▶ **Work item**
Scan the records and identify every line in which the string "busy" occurs, then return those lines.

*** Exercise data ***

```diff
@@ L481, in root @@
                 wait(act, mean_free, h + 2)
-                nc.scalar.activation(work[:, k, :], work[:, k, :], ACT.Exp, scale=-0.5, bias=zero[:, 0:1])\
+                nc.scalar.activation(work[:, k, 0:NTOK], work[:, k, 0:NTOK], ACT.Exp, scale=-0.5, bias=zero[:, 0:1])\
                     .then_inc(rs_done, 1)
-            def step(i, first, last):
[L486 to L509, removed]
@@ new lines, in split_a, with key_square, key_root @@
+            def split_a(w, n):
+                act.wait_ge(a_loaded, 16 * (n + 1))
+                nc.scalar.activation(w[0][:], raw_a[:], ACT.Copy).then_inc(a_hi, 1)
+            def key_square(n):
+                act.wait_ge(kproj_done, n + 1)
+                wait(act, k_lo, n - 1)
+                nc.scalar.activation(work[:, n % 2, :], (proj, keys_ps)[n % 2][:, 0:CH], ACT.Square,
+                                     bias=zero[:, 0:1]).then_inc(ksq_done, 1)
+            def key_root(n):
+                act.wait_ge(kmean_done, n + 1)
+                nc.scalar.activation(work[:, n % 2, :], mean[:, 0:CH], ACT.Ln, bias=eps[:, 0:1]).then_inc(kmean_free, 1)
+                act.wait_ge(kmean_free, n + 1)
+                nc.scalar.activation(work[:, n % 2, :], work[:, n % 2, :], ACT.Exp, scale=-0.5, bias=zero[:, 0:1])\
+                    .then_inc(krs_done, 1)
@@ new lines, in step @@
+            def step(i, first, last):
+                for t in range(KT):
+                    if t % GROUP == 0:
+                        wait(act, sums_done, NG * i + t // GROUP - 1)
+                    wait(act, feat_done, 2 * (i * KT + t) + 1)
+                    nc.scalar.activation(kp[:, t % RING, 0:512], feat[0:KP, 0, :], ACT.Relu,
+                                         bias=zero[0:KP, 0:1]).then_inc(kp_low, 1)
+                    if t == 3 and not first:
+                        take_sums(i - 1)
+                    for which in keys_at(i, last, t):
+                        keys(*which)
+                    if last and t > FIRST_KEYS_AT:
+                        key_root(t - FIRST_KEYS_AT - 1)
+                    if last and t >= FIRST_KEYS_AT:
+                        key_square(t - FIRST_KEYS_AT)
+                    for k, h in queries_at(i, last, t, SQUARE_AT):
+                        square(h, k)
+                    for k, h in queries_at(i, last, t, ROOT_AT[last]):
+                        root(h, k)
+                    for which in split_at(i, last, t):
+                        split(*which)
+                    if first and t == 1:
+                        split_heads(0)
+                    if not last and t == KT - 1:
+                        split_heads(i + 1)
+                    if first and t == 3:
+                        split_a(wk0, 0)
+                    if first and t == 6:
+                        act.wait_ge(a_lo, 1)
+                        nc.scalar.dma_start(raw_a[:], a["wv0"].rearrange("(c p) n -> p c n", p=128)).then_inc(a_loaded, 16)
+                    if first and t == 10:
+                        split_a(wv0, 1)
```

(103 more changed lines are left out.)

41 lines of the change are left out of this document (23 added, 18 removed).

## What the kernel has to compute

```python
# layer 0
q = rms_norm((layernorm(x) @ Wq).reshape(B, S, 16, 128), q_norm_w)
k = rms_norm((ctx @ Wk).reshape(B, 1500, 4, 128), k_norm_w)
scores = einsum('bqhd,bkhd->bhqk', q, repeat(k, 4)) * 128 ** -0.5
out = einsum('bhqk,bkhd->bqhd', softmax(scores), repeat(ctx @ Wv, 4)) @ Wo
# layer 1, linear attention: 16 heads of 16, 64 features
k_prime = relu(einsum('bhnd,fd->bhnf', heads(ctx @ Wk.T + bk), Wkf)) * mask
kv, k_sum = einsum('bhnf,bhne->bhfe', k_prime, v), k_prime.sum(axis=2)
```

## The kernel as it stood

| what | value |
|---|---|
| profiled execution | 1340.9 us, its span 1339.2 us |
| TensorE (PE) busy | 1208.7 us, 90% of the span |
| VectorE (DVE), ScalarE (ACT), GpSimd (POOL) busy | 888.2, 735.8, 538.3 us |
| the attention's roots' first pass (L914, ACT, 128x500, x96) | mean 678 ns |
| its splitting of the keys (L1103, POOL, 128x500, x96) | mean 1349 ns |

*** End of Exercise data ***
*** Exercise data ***

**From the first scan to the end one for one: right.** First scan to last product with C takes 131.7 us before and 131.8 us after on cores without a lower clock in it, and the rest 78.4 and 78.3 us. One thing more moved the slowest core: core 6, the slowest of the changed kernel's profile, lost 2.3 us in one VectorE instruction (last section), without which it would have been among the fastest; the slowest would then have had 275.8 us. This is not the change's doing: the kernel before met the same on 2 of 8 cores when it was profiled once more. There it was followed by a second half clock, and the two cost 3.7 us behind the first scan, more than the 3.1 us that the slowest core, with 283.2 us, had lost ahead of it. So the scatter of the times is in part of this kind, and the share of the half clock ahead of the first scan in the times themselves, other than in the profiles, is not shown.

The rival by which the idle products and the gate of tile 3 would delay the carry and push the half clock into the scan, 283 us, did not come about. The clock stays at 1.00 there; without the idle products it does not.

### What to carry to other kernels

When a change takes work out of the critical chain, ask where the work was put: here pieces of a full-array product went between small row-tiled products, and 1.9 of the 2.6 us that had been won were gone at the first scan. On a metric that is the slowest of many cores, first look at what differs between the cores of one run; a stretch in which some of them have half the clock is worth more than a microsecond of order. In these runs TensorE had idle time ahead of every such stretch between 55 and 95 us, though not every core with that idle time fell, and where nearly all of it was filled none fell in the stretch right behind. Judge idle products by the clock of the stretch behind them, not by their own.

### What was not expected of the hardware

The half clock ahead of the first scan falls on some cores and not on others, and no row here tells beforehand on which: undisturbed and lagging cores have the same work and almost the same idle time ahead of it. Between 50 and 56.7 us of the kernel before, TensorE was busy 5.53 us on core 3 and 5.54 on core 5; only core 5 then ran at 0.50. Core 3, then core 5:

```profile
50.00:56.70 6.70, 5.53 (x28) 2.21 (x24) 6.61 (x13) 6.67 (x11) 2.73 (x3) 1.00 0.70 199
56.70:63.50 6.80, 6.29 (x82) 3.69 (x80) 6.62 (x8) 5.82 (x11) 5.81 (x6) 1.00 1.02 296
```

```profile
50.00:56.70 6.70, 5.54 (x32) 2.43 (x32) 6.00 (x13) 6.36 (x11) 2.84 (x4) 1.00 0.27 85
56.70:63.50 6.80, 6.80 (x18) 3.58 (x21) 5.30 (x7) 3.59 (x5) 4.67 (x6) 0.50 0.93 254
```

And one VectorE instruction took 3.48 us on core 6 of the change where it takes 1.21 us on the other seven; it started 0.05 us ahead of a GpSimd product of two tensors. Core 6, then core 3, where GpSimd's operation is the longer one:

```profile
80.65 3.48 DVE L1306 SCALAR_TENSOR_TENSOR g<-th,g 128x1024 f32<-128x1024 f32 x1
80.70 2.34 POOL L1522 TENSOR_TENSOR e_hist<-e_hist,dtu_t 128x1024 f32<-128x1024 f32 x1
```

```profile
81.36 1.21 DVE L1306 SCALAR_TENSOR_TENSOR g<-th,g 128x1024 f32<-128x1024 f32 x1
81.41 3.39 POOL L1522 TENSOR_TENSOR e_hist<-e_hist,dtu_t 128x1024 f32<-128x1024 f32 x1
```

*** End of Exercise data ***

▶ **Exercise result**
| TensorE (PE) busy | 1208.7 us, 90% of the span |
| VectorE (DVE), ScalarE (ACT), GpSimd (POOL) busy | 888.2, 735.8, 538.3 us |
The half clock ahead of the first scan falls on some cores and not on others, and no row here tells beforehand on which: undisturbed and lagging cores have the same work and almost the same idle time ahead of it. Between 50 and 56.7 us of the kernel before, TensorE was busy 5.53 us on core 3 and 5.54 on core 5; only core 5 then ran at 0.50. Core 3, then core 5:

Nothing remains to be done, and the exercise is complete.